The limits are not engineering failures awaiting better technology. They are mathematical constraints on what can be known, represented, or predicted about sufficiently complex systems.

Digital twins cannot achieve causal equivalence with systems above complexity threshold C.

Parsers and interpreters cannot eliminate ambiguity from input languages they cannot fully define from within.

Large language models cannot decide instruction boundaries without out-of-band authority, by reduction to Rice's theorem.

In each domain, the same conclusion follows: the responsible response is not to pretend the boundary does not exist, but to design for it — with architectural containment, trust boundaries, graceful failure, and human governance over the gaps.

There is no digital twin for causality.
There is no parser that eliminates all ambiguity.
There is no prompt injection filter that eliminates all injection.
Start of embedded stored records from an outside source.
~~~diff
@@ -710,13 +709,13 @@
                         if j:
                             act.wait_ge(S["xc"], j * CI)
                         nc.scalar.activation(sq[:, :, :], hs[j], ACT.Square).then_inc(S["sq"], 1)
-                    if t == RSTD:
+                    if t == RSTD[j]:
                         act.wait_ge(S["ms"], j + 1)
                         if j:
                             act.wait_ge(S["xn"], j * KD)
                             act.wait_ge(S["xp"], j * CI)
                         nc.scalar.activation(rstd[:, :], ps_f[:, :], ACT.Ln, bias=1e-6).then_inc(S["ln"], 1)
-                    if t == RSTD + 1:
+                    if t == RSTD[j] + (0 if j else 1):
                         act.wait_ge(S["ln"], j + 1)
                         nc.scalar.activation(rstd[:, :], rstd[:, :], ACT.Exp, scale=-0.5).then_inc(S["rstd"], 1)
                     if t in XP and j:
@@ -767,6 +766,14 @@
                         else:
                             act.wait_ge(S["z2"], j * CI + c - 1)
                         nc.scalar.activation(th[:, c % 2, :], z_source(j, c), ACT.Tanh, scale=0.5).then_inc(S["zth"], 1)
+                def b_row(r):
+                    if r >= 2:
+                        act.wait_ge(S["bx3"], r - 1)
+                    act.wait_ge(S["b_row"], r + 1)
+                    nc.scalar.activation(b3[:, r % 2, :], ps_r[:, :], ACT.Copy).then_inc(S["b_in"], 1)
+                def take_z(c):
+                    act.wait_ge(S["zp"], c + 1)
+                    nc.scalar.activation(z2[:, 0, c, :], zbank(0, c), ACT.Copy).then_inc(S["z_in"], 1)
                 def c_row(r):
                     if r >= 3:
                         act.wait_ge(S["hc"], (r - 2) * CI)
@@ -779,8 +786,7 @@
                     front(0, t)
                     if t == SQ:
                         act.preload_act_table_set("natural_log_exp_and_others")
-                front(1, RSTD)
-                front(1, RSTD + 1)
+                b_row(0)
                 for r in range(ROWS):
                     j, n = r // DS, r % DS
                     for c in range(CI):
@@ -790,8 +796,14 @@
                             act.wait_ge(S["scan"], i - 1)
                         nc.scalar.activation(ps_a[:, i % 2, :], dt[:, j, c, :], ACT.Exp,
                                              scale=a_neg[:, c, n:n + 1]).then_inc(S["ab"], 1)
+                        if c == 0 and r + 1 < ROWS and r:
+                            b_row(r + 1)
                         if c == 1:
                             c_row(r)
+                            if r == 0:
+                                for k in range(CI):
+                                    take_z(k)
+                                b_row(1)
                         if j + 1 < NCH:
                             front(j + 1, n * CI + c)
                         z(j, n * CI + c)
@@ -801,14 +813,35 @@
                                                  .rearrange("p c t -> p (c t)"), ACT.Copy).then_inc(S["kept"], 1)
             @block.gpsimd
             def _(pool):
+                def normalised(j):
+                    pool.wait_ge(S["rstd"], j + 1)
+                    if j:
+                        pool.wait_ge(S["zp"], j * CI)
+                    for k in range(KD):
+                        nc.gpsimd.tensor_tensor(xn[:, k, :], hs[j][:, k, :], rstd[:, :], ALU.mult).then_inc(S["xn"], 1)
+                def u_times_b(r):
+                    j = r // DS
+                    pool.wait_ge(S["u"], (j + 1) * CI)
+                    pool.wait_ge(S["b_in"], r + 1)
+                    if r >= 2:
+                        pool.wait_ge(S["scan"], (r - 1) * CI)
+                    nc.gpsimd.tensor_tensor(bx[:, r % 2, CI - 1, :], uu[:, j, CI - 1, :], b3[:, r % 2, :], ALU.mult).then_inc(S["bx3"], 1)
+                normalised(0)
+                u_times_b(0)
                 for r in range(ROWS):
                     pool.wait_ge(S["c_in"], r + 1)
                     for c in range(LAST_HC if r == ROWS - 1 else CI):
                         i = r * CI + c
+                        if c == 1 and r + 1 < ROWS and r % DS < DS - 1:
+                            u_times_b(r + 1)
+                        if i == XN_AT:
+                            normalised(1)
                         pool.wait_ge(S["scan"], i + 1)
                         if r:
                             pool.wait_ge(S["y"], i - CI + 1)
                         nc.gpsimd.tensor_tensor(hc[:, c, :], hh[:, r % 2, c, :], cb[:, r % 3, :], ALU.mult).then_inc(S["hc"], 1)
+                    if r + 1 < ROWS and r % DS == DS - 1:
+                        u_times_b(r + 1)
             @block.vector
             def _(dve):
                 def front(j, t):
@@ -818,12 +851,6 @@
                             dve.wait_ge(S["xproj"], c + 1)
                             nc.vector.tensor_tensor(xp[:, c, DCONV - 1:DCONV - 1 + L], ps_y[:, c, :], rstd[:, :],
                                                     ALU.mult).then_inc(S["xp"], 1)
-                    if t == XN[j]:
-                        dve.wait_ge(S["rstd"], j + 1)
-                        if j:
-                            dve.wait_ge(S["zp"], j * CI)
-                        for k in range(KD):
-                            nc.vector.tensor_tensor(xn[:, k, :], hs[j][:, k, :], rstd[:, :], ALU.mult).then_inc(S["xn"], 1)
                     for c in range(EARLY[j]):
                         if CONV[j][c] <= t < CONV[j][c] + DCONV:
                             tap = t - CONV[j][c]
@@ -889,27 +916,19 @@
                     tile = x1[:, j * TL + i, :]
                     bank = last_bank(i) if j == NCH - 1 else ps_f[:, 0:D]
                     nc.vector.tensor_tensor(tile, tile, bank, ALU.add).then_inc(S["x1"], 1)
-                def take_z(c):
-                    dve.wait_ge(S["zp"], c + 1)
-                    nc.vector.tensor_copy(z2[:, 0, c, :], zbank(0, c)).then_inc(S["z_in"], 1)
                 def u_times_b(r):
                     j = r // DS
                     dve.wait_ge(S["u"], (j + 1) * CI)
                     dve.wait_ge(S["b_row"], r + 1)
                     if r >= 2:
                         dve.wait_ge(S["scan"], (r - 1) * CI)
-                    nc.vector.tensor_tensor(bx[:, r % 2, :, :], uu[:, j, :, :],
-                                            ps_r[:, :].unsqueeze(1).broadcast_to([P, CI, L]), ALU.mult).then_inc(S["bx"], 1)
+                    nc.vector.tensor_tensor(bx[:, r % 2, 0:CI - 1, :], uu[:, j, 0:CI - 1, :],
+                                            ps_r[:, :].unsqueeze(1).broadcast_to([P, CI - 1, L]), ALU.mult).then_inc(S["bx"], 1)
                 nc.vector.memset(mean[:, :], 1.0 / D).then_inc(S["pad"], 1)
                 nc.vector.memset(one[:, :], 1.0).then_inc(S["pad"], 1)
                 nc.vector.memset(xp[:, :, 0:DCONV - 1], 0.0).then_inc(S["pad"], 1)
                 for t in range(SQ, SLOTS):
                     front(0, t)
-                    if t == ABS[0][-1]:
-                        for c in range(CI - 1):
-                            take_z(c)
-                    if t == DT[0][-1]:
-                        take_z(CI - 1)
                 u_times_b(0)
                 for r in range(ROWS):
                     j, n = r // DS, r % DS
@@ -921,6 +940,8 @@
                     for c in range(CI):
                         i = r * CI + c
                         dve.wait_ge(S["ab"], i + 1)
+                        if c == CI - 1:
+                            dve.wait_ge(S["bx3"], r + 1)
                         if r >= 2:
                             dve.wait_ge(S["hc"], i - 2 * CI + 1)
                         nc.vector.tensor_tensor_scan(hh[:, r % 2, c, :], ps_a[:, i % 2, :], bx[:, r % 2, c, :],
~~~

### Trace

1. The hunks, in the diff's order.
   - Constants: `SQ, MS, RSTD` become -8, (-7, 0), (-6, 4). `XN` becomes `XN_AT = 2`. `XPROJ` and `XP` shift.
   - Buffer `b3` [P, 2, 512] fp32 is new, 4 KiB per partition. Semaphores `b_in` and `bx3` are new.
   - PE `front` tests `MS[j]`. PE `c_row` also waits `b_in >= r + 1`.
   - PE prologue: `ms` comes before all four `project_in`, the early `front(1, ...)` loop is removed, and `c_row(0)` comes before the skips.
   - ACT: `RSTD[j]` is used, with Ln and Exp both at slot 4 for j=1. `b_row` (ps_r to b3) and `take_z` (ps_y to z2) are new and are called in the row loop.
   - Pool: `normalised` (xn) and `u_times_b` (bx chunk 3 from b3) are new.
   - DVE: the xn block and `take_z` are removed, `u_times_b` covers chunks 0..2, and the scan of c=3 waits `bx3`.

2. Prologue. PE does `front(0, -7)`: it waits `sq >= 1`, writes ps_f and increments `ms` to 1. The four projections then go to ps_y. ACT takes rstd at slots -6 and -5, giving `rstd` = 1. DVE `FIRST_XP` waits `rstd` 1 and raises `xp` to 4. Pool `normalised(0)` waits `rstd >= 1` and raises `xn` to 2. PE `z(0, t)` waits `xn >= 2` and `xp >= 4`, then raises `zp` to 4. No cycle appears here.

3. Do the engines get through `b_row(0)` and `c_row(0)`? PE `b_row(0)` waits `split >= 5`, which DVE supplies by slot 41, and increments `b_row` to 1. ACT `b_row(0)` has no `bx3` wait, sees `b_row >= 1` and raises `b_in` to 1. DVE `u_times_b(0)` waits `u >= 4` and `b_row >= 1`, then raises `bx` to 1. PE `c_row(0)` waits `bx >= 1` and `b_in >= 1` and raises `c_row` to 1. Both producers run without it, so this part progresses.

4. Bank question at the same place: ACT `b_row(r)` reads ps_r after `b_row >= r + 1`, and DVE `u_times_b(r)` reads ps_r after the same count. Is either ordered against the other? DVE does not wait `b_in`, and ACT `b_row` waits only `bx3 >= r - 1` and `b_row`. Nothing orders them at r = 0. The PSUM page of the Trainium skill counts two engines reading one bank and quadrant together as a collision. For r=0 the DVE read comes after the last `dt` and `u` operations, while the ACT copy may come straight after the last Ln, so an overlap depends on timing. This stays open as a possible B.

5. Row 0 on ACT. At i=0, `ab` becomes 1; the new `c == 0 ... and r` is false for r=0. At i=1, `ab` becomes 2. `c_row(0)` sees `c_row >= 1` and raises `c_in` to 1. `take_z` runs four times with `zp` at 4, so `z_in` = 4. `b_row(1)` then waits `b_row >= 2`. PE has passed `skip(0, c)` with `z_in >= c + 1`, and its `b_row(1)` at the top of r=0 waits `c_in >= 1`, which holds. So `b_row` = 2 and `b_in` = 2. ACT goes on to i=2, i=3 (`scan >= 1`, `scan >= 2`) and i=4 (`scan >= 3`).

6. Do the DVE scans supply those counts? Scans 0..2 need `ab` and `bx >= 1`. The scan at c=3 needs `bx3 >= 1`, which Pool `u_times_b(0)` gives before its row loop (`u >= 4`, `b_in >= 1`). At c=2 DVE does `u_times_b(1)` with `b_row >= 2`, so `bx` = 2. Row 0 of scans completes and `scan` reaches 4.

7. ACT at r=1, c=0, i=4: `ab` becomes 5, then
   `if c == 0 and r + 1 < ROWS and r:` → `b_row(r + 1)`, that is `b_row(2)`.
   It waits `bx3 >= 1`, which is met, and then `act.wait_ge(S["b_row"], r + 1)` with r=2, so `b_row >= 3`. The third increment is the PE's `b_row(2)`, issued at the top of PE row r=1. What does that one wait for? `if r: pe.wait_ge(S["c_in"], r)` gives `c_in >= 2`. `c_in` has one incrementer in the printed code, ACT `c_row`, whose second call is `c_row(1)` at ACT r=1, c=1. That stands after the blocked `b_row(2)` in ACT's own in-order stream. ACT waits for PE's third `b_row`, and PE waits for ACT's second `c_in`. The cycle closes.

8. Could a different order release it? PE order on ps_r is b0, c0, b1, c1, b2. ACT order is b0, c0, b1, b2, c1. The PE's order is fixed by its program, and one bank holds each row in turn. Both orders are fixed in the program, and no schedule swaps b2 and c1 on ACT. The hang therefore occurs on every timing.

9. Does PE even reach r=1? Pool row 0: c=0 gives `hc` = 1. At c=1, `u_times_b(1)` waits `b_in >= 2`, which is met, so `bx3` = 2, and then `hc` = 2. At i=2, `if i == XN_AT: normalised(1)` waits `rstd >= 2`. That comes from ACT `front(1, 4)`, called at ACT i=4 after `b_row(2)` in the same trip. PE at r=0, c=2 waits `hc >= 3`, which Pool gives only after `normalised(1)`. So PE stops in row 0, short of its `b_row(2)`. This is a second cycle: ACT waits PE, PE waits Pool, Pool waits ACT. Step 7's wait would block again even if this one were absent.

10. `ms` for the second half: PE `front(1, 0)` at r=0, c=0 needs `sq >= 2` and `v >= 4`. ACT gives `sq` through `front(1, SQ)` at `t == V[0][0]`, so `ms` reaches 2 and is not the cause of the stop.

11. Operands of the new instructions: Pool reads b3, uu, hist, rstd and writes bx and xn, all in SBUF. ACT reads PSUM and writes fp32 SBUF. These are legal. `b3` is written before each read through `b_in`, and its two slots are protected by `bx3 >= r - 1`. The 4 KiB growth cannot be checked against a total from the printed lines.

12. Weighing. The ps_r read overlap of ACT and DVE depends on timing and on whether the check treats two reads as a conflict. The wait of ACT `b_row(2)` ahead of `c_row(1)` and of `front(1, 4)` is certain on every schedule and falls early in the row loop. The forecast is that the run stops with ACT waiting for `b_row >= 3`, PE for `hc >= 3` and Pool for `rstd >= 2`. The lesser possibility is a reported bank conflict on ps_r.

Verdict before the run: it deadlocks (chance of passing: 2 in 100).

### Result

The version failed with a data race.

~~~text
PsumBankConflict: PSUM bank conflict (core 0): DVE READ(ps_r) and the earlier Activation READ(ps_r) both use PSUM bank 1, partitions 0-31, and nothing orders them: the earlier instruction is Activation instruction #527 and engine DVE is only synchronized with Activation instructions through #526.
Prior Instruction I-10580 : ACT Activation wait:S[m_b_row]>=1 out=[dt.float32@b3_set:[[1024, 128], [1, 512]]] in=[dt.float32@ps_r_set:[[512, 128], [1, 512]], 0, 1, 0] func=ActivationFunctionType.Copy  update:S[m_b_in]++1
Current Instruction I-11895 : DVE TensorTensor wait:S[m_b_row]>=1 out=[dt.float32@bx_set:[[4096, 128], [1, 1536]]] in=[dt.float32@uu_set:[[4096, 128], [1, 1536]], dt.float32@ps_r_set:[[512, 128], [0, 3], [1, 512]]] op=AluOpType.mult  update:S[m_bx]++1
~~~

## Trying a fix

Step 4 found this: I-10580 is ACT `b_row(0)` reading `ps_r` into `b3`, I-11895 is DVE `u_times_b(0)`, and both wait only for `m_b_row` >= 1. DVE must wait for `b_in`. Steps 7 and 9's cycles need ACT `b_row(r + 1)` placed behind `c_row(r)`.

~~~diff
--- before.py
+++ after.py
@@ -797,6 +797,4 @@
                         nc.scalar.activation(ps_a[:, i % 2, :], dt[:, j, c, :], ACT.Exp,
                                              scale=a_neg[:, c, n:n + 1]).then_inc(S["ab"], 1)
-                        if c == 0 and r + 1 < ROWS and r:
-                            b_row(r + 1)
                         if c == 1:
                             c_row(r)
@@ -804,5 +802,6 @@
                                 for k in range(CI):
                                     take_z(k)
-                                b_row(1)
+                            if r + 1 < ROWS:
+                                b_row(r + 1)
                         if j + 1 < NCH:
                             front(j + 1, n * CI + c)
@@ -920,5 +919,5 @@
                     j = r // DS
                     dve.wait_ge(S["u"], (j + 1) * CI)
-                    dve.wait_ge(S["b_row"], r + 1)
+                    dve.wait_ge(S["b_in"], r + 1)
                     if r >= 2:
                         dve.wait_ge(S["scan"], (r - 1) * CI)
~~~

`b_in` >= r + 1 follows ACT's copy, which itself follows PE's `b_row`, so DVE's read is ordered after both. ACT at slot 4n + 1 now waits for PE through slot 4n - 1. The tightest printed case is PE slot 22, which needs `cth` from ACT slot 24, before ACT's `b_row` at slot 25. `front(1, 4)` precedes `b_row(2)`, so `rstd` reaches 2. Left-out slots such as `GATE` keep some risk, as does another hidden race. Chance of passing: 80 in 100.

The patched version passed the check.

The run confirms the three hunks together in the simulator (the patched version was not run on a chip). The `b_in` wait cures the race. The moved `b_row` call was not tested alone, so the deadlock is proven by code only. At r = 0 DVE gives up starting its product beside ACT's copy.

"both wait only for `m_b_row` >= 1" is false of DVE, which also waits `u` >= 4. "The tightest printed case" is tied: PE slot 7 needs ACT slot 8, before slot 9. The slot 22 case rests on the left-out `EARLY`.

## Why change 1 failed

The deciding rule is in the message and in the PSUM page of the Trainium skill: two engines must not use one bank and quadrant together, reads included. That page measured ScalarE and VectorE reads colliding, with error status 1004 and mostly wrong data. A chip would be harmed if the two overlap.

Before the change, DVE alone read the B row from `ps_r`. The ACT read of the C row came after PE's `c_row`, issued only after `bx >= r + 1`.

There is only honest design: acknowledging the boundary, working within it, and building systems that fail gracefully when they encounter it.

References

Chaitin, G. J. (1966). On the length of programs for computing finite binary sequences. Journal of the ACM, 13(4), 547–569.
Gödel, K. (1931). Über formal unentscheidbare Sätze der Principia Mathematica und verwandter Systeme I. Monatshefte für Mathematik und Physik, 38, 173–198.
Kolmogorov, A. N. (1965). Three approaches to the quantitative definition of information. Problems of Information Transmission, 1(1), 1–7.
Lorenz, E. N. (1963). Deterministic nonperiodic flow. Journal of the Atmospheric Sciences, 20(2), 130–141.
Rice, H. G. (1953). Classes of recursively enumerable sets and their decision problems. Transactions of the American Mathematical Society, 74(2), 358–366.
Turing, A. M. (1936). On computable numbers, with an application to the Entscheidungsproblem. Proceedings of the London Mathematical Society, 2(42), 230–265.
Darley, T. (2025). On the undecidability of instruction boundaries in unified representation systems, or: Why prompt injection is not a bug. TLP:CLEAR working draft.